Anyway. Got some grant applications to re-read.


The pale cast of thought

October 7, 2007

Discovered a great new blog last week – the AstroStat Slog. It reminded me how Astronomy has some things in common with social science. Pause for spluttering by hard nosed physical scientists. What I have in mind is that its hard to do controlled experiments. You have to let Nature do the experiments for you, and then work out whats going on. This causes all sorts of problems, but in particular you often need to be good at statistics, to stop yourself being a sucker for all those fascinating flukes.

Even worse, often you don’t even know the underlying probability distributions of your variables. Assuming everything is a Gaussian is a dangerous mistake. Cue non-parametric statistics. Years back in the 80s chum Martin turned me on to the Mann-Whitney U-test, the Spearman rank correlation co-efficient, and other delights. I was hooked. Martin’s secret weapon was a book called “Non parametric statistics for behavioural scientists” by Sidney Siegel. It was full of arcane secrets but still written in plain English. Impressive. An updated version with John Castellan is available.

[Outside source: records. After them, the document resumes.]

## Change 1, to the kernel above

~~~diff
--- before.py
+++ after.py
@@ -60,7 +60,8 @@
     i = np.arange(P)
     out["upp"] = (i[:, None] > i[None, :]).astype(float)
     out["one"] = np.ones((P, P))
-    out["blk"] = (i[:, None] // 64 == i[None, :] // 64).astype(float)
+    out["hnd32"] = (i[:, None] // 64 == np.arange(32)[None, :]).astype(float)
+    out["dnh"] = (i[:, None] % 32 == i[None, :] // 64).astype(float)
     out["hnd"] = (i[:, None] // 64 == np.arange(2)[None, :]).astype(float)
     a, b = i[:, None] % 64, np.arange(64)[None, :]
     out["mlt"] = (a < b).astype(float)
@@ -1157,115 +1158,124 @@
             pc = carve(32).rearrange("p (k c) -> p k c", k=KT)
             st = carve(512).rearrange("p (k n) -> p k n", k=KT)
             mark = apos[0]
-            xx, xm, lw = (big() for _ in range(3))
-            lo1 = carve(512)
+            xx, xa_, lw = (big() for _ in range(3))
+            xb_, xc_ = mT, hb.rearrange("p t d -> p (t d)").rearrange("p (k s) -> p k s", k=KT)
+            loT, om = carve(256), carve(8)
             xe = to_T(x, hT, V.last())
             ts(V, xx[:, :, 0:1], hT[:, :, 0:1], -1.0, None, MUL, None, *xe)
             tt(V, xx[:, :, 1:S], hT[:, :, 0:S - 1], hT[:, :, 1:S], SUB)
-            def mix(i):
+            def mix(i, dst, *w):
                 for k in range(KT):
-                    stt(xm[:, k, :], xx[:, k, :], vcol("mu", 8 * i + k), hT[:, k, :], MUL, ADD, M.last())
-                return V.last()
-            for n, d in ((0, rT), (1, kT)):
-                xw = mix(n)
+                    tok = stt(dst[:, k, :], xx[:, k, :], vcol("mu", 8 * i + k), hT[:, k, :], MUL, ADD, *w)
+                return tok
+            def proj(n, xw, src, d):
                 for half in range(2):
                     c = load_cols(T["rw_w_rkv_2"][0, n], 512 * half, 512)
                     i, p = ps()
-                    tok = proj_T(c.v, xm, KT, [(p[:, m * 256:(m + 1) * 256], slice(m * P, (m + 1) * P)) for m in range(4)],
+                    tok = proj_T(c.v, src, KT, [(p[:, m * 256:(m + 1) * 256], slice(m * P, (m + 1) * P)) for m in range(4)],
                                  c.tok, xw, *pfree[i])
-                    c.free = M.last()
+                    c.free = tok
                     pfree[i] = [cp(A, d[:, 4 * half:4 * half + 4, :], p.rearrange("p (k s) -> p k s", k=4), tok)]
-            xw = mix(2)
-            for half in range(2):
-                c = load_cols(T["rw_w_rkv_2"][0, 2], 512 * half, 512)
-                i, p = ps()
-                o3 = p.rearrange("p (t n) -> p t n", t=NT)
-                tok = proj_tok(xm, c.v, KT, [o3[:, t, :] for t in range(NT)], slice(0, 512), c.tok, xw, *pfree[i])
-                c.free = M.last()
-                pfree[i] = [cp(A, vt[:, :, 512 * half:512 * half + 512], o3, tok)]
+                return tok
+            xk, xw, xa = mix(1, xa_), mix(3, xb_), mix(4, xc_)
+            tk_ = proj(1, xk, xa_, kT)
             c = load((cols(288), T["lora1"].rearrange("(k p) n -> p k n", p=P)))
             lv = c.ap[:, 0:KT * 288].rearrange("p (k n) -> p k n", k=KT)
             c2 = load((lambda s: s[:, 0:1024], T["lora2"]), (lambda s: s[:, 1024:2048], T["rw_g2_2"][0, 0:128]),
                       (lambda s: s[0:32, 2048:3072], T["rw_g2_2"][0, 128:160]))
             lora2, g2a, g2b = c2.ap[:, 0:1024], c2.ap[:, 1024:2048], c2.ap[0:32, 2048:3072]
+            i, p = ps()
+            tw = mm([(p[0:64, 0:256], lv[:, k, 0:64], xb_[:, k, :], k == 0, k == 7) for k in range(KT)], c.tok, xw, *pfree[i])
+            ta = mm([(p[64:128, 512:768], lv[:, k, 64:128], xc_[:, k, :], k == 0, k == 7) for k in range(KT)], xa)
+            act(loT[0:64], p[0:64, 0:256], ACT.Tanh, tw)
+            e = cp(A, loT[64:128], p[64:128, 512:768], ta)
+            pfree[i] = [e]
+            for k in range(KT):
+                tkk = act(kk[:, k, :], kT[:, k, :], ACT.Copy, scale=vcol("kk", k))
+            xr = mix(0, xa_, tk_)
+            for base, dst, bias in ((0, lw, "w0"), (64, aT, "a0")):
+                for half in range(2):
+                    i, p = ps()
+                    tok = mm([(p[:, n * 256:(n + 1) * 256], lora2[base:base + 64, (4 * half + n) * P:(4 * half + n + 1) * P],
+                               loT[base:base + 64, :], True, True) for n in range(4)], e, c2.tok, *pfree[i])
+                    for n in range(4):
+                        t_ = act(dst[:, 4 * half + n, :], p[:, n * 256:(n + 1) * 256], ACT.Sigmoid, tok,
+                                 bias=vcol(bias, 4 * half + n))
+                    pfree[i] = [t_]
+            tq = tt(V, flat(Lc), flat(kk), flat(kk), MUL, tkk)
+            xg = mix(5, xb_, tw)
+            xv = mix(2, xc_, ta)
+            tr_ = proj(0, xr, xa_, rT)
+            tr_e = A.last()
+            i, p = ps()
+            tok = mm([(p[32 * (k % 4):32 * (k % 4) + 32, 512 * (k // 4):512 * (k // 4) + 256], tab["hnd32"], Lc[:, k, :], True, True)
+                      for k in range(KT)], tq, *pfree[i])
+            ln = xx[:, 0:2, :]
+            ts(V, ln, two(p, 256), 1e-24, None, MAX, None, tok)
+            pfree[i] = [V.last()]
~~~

Why is doing statistical analysis so addictively satisfying ? I see it as a kind of merger of thought and action.

As an Experimental Scientist, you need to think hard and slow; to be absurdly rigorous and avoid the traps set by sloppy thought; to root out the assumptions you didn’t realise you were making; to experiment and test in a carefully controlled manner, and conclude only when you are sure. Don’t jump in. Stop, Think, Test.

The Busy Executive (or the Neolithic Hunter..) laughs. Pause and you are dead. Sicklied o’er wi’ the pale cast of thought you do not want to be. Sure, you don’t want to be dumb. But over the years, you build up your experience, knowledge, and instinct. It waits inside you, a coiled spring, ready for release when you need a Decision. Even if you have plenty of time, you never have all the information you need. Assemble what you have, run it through your judgement mill, and go for the best bet.

The Astronomer’s instinct is to be just like the experimental scientist but its impossible. You just can’t do the experiments you want. You have to make do with the ragbag of facts Nature has provided. Like the executive you need to take a decision with incomplete information, but you want it to be somehow impartial and rigorous. Well tough. You can’t absolutely and safely decide. You just can’t. But given any possible decision, you CAN say how likely it is you are being fooled. I can’t tell you which horse will win, but I can tell you whether I will accept that wager.

I’d better stop now or I am in danger now of drifting into the sticky morass that is the Frequentist-Bayesian debate.

Once I almost read a paper called “Are probabilities propensities ?” but it was lunchtime so I decided not to.